Khao Tom Song Kruang – Boiled Plain Rice Recipe 2
1 cup uncooked jasmine rice
(leftover jasmine rice from last night will be fine)
4 cups stock
1/2 cup minced pork, chicken, fish or shrimps as you like
1/2 cup shitake mushroom
1/2 cup seaweed
2 tbsp. soy sauce
1 tbsp. fish sauce
1 tbsp. white pepper powder
3 tbsp. pickled radish
3 tbsp. fry garlic in vegetable oil
1 handful sliced Chinese celery
1/2 cup sliced coriander and scallion
1 tbsp. grounded garlic and coriander root
1 tsp. salt
1. Heat the pot and add 4 cups stock. Add uncooked jasmine rice and use medium fire. Turn down the fire to low, when it’s boiling.
2. While we are waiting for the rice to be done, mix pork in a bowl with white pepper powder, soy sauce, seaweed, grounded garlic and coriander root.
3. Take a peak at boiling rice. If the water gets to low, add more stock. Keep stirring.

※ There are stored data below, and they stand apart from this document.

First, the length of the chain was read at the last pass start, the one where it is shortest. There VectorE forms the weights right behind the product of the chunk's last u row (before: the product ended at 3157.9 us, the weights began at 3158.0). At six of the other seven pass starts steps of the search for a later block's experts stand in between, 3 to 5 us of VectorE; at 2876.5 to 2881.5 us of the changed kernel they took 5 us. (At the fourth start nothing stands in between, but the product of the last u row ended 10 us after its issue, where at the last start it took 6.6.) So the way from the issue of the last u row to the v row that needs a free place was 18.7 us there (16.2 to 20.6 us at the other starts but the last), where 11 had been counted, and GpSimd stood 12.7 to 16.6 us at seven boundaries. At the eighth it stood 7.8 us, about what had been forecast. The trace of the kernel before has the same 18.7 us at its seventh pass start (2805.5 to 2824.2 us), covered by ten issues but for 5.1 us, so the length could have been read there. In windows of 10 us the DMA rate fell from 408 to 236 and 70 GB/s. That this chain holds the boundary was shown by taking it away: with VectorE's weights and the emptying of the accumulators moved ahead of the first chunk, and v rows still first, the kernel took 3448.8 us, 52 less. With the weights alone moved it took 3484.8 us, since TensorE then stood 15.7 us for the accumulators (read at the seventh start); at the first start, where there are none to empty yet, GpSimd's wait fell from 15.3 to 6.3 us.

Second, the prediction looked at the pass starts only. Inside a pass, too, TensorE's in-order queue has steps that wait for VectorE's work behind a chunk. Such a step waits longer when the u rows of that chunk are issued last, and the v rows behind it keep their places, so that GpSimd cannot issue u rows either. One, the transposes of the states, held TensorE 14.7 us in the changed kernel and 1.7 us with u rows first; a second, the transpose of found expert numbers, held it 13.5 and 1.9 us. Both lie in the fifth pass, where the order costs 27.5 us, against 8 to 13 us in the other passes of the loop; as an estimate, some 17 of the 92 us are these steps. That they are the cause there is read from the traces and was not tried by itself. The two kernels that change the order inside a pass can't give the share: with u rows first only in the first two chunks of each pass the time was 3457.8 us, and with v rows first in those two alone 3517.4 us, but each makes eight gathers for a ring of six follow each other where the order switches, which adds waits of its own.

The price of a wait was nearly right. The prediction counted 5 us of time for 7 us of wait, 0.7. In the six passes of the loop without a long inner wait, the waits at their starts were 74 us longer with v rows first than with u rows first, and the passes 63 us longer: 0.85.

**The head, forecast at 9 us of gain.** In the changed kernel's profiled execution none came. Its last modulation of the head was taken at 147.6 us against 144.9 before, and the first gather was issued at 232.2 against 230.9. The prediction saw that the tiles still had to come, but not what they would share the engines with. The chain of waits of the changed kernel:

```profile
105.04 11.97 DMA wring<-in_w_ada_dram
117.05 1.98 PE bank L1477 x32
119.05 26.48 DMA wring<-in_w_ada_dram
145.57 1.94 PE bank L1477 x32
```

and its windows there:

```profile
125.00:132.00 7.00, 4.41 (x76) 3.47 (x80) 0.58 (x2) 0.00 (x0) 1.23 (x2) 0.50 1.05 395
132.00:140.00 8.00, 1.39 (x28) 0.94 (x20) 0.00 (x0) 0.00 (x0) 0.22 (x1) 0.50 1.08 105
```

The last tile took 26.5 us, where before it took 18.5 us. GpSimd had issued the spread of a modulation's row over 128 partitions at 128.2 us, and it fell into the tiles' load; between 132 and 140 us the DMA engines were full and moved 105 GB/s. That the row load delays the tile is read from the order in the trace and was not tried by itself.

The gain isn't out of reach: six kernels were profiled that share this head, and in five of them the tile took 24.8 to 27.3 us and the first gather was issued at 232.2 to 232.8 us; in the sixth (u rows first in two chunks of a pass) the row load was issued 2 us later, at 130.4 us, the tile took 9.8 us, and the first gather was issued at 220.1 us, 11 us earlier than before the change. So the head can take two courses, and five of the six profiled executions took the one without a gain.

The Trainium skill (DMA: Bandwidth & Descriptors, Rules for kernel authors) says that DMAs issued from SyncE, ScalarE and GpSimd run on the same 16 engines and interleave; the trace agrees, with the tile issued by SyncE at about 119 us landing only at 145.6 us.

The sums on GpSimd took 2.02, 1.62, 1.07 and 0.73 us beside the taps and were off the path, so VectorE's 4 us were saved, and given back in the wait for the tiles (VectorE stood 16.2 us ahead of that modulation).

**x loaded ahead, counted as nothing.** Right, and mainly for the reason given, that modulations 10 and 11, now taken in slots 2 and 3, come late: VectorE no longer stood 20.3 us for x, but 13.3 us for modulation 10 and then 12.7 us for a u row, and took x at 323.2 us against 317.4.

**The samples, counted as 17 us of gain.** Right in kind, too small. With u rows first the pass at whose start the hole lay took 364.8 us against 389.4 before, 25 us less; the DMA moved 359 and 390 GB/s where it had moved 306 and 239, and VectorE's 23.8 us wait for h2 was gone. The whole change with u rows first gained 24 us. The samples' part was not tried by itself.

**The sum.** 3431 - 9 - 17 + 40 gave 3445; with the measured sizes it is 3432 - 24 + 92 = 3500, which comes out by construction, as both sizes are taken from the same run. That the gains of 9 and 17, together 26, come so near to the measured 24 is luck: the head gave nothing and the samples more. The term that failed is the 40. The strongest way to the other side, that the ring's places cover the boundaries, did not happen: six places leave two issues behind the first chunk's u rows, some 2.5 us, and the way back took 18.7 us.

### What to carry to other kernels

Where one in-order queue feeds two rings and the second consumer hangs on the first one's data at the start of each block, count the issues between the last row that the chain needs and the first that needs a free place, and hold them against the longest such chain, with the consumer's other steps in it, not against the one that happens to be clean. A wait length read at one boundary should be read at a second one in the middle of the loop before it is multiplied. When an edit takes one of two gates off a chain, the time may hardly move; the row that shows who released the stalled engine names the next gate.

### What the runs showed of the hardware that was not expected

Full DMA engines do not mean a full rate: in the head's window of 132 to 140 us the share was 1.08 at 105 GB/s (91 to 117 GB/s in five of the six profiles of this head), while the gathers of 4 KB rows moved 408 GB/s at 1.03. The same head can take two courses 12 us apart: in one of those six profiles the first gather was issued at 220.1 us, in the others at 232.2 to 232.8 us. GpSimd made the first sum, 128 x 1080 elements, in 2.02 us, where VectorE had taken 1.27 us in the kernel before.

4. Now, make the pork a ball shape and drop them into boiling pot. Add shitake mushroom.
5. Boil it for another 10 minutes. Turn off the fire. Throw Chinese celery into the pot and mix well. The heat that is left will cook it.
6. Serve it in a bowl. Add sliced coriander and scallion, pickled radish, and fried garlic in vegetable oil on top. Don’t forget to sprinkle white pepper powder at last.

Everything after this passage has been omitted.